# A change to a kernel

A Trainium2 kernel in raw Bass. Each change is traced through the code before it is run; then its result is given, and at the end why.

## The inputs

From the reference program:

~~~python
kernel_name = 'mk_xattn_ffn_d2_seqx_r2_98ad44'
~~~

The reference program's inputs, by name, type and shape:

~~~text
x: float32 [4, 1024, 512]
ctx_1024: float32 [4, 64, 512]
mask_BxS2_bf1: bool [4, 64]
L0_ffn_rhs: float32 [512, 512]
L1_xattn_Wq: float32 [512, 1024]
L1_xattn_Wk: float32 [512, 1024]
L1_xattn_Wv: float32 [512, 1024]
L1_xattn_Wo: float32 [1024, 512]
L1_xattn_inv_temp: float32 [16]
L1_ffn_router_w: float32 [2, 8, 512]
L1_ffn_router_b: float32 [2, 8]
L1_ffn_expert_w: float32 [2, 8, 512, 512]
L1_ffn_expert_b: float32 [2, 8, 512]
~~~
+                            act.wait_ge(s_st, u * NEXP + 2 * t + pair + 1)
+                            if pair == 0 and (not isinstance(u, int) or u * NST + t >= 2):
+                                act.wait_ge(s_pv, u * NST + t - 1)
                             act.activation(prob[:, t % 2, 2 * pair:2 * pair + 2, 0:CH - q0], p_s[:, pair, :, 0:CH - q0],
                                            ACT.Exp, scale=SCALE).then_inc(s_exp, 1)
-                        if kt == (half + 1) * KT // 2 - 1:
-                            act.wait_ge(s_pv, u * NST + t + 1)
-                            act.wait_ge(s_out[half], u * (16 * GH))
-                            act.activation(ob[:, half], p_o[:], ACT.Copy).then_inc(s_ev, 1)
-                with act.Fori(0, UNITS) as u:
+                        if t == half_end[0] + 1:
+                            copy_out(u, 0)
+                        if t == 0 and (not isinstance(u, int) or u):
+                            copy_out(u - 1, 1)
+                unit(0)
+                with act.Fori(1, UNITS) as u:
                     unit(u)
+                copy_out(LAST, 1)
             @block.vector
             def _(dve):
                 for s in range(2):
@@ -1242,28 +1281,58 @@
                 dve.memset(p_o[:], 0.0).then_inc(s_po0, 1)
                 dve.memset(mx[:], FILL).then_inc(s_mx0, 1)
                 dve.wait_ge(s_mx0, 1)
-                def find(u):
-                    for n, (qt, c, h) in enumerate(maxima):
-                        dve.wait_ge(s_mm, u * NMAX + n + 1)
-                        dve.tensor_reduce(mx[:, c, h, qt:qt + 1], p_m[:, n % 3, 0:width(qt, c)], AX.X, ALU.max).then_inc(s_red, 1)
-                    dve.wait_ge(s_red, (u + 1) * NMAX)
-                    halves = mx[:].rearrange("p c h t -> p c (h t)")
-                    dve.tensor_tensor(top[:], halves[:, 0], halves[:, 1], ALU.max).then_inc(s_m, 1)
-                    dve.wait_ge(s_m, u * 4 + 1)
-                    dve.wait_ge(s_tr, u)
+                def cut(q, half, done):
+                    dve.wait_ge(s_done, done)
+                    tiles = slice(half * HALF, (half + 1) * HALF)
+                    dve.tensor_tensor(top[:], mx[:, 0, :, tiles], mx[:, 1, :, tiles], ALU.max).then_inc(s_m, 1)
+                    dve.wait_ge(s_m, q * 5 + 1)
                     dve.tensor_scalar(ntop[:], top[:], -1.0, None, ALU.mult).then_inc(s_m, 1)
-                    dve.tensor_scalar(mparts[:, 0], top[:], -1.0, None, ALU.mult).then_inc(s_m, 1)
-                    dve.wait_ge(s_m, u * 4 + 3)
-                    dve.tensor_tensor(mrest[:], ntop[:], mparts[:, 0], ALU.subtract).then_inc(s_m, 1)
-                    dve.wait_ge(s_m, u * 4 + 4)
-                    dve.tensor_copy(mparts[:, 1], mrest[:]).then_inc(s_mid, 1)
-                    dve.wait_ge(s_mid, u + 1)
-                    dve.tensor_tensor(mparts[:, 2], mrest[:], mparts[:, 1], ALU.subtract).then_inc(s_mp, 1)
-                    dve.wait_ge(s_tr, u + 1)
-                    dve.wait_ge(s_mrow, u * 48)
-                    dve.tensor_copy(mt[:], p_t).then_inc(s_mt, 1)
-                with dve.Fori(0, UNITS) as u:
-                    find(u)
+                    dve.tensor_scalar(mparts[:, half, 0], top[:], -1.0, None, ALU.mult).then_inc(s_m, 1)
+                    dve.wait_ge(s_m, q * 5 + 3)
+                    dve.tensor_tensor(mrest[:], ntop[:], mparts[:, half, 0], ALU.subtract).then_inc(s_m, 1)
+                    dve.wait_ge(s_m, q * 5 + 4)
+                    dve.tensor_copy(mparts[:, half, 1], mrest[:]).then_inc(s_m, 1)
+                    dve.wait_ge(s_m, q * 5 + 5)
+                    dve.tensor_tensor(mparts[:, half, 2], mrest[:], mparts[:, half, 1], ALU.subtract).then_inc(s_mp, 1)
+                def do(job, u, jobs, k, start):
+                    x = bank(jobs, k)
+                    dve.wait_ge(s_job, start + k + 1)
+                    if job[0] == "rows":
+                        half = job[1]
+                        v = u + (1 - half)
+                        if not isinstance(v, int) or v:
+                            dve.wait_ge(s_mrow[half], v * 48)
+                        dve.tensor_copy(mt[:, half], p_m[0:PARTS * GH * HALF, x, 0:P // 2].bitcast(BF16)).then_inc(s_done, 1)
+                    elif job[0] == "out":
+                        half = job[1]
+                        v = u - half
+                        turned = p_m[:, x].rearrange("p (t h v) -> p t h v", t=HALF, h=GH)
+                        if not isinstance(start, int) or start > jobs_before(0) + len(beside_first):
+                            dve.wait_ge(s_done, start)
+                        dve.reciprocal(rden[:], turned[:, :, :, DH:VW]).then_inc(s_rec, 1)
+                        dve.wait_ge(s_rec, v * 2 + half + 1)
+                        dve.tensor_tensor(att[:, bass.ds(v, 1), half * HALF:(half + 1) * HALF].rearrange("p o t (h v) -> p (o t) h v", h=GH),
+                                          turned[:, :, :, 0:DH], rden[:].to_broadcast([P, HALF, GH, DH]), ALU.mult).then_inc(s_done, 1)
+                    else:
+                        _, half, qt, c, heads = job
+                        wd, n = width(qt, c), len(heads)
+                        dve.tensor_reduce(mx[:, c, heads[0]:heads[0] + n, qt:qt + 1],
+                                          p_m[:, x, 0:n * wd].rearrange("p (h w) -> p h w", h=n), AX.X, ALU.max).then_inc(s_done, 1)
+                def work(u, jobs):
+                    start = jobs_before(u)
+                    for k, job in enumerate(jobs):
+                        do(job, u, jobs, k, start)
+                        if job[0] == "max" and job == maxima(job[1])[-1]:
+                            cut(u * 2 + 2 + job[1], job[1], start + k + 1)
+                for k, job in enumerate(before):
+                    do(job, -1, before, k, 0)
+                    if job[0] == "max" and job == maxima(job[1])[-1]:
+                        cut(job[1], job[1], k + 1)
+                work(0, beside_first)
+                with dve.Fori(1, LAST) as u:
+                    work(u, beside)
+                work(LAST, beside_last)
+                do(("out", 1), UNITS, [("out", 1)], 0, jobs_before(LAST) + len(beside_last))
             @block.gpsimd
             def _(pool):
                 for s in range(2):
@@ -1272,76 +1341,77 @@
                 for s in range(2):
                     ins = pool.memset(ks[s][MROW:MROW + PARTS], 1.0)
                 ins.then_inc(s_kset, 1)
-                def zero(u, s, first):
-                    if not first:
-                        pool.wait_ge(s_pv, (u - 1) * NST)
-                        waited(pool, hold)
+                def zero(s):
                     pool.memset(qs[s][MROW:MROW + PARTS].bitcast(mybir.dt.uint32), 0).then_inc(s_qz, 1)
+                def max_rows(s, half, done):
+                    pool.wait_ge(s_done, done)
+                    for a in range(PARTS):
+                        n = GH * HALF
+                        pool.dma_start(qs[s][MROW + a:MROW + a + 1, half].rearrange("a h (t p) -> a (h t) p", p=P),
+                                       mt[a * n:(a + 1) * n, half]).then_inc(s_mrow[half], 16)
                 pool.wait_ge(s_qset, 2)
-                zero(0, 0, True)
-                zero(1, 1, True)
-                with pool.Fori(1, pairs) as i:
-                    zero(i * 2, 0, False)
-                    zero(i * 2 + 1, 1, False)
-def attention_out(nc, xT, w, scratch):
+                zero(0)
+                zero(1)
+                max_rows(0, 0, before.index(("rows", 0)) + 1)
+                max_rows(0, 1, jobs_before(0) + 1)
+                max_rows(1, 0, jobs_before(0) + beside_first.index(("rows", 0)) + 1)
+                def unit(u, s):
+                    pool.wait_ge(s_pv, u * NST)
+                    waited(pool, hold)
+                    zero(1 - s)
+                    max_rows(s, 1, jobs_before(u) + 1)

TASK: Only the lines above from the one with "dve.wait_ge(s_mrow, u * 48)" up to and including the one with "dve.wait_ge(s_m, q * 5 + 3)" should be repeated, exactly as written.

OUTPUT:
-                    dve.wait_ge(s_mrow, u * 48)
-                    dve.tensor_copy(mt[:], p_t).then_inc(s_mt, 1)
-                with dve.Fori(0, UNITS) as u:
-                    find(u)
+                    dve.tensor_scalar(mparts[:, half, 0], top[:], -1.0, None, ALU.mult).then_inc(s_m, 1)
+                    dve.wait_ge(s_m, q * 5 + 3)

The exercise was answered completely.